Dataset extract Start Marker

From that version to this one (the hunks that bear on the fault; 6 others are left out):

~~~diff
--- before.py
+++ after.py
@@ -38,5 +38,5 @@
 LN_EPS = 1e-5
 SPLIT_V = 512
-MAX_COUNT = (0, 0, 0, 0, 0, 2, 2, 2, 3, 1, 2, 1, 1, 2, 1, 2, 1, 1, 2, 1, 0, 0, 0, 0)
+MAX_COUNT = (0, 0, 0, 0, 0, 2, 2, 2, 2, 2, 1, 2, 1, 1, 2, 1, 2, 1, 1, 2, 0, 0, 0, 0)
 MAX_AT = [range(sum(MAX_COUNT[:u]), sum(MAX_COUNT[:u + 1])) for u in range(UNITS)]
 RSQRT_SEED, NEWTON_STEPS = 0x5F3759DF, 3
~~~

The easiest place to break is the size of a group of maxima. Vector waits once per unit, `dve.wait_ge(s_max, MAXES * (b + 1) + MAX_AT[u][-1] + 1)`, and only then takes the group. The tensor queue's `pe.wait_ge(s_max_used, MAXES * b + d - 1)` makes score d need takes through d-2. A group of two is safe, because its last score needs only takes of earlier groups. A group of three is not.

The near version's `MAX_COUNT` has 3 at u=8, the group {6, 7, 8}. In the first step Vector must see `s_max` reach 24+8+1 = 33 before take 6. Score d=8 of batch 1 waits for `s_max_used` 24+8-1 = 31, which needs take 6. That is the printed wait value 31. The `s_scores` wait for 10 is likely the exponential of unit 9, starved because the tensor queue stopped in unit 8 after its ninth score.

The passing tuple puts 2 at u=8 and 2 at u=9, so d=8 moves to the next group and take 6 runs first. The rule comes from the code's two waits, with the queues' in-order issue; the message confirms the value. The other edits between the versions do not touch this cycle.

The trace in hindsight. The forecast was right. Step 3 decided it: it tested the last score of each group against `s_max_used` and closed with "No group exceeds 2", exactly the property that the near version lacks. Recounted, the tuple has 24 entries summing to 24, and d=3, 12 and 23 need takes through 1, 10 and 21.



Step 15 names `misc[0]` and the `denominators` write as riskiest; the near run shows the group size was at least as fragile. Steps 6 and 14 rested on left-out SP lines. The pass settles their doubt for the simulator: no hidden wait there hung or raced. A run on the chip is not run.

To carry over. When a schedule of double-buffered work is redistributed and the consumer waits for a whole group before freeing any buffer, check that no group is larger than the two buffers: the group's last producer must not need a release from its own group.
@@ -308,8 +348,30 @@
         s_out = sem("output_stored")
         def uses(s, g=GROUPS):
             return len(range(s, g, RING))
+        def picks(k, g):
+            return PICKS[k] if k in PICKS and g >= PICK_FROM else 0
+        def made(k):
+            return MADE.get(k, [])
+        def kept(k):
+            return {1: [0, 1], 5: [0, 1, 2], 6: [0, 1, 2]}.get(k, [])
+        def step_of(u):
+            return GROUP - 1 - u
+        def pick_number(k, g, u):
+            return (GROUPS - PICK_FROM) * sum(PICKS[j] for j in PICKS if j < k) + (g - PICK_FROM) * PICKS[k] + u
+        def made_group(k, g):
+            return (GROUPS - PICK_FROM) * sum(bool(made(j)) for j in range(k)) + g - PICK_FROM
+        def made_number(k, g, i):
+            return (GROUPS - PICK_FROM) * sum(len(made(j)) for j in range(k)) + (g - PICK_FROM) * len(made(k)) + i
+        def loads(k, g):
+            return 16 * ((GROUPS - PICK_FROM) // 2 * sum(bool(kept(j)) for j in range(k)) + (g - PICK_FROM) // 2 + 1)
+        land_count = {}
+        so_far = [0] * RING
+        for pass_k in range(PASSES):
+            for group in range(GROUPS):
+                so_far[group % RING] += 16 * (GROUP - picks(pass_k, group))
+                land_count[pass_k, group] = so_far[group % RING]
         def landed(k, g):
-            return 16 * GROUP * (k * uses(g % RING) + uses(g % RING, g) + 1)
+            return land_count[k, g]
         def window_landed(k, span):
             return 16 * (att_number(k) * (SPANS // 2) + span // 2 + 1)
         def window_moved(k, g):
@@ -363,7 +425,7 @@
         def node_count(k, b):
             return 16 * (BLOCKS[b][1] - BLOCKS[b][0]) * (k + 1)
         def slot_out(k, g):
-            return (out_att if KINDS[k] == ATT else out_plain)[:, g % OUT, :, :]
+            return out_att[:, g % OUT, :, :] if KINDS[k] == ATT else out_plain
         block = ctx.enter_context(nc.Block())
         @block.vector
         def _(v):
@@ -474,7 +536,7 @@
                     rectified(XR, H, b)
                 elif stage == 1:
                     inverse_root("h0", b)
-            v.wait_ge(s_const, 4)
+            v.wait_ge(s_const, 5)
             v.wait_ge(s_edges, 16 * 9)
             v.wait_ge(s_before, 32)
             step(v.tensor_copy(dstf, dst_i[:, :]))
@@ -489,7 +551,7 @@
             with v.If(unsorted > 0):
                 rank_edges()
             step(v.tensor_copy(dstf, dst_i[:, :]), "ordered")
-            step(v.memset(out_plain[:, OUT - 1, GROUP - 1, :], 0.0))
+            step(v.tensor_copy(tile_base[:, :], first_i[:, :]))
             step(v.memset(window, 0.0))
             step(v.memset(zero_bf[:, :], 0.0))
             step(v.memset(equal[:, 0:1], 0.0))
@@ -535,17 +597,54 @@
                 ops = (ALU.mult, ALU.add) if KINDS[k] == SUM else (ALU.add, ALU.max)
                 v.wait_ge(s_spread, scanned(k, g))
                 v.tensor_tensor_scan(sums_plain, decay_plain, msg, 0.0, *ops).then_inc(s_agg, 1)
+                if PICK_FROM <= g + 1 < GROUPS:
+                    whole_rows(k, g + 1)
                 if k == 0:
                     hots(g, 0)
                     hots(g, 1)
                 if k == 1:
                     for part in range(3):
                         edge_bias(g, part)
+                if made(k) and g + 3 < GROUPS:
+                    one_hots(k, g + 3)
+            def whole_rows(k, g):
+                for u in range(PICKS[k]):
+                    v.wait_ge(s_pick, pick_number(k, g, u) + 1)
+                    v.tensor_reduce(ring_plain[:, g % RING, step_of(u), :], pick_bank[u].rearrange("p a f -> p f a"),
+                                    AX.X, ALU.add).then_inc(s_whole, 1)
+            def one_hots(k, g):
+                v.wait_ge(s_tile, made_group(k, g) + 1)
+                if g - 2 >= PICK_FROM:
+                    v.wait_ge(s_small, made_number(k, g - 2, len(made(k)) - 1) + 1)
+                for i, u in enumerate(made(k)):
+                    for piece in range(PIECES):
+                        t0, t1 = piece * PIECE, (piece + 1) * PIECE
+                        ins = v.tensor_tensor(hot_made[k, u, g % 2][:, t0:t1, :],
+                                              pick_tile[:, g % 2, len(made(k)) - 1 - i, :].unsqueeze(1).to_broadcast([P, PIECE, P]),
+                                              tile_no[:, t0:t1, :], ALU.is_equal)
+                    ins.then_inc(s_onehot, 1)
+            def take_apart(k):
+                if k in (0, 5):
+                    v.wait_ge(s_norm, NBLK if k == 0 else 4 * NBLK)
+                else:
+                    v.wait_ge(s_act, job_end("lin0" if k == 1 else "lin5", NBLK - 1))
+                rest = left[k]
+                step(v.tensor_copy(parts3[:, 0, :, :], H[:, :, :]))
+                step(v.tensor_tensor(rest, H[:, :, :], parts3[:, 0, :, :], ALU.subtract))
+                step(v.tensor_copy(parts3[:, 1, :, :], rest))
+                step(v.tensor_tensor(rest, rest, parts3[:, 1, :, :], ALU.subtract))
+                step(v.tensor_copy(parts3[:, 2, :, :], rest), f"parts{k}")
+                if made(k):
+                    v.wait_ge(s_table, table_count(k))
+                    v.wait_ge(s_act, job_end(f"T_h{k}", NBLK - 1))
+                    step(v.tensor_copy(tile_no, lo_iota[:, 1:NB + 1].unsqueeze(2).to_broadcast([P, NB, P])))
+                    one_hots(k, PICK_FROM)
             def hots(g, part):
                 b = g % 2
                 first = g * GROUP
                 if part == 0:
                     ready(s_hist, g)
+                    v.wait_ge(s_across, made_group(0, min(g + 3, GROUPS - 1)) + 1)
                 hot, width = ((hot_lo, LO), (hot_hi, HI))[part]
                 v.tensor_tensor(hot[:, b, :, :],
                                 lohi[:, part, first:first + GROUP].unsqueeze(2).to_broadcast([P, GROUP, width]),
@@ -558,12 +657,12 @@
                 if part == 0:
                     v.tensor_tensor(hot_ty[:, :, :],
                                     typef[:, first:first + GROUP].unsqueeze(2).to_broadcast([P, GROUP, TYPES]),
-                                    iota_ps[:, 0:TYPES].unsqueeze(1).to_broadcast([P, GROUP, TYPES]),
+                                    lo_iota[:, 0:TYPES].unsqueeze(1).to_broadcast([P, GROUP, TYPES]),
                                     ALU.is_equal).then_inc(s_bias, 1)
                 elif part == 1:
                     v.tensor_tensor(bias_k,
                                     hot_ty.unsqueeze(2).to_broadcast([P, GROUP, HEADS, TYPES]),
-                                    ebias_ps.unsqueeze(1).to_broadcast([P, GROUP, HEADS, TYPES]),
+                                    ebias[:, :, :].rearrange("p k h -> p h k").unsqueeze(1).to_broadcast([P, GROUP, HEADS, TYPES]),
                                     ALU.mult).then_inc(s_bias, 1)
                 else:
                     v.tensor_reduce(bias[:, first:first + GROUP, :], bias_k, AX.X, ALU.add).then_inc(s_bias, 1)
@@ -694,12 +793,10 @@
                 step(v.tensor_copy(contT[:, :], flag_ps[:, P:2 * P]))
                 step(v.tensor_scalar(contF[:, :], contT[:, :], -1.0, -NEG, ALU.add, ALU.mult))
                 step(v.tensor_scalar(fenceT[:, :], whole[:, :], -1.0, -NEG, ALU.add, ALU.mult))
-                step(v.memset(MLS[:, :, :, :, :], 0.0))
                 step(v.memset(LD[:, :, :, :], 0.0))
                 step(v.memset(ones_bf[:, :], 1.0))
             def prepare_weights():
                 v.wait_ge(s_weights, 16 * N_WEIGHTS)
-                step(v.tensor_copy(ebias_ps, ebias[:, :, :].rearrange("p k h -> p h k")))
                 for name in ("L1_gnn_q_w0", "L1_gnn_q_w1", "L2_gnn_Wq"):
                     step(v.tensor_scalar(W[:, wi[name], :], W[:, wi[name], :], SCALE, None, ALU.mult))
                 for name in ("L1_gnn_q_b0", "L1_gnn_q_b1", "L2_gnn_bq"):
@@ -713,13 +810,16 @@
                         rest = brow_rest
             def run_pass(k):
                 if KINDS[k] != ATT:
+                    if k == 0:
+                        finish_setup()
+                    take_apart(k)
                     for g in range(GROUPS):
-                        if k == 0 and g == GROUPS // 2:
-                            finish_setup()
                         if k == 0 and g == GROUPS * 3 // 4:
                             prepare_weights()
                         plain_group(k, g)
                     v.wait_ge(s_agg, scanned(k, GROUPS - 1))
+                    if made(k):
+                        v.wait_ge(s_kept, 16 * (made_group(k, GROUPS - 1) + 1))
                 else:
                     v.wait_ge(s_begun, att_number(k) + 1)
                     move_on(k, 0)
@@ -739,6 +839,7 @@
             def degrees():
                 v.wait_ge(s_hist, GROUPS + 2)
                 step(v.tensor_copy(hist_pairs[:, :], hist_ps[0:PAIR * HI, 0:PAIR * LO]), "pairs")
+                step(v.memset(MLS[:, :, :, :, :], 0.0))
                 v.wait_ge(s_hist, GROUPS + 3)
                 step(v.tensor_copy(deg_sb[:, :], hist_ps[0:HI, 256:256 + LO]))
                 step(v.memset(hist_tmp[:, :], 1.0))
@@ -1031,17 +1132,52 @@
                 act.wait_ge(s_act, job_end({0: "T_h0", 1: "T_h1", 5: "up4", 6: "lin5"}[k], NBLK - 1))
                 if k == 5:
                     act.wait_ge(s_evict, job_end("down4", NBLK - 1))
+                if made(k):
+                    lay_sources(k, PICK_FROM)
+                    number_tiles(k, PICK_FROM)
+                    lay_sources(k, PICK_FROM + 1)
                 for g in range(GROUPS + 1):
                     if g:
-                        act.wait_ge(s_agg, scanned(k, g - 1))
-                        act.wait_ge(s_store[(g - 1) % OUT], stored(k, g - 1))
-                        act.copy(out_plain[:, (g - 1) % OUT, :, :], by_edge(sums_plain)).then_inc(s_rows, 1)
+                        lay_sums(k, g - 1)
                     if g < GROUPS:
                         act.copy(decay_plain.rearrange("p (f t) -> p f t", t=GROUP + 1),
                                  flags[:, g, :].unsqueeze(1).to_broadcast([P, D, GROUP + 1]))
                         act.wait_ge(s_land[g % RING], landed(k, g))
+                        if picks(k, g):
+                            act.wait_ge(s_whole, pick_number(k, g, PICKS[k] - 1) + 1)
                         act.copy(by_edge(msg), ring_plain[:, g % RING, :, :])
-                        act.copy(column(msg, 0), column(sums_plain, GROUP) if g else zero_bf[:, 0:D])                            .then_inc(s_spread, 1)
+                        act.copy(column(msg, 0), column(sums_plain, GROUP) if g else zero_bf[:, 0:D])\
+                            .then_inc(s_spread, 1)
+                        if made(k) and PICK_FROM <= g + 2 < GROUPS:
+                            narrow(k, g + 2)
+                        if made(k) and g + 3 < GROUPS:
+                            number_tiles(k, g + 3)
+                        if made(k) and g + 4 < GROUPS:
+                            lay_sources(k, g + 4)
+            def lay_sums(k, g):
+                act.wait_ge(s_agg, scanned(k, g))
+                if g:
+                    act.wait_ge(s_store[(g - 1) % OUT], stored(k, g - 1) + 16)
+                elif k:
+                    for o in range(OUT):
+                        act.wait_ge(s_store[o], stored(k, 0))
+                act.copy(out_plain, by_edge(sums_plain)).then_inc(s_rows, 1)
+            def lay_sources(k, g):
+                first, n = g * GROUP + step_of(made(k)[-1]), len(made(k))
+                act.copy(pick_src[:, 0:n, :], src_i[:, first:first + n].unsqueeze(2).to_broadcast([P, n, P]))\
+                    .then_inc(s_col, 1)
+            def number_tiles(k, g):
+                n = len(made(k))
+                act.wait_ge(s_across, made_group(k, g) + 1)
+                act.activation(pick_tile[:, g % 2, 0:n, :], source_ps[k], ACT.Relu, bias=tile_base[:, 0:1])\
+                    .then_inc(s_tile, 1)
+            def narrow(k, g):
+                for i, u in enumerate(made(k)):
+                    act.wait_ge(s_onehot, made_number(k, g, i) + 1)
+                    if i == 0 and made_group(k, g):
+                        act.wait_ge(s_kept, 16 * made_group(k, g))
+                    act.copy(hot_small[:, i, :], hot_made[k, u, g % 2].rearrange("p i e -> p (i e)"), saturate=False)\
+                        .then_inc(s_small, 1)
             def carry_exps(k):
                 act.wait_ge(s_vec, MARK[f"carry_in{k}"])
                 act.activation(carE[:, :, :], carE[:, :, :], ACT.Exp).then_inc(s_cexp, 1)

Dataset extract End Marker

Determine how many lines above contain the string "HEADS". Give only that number.

3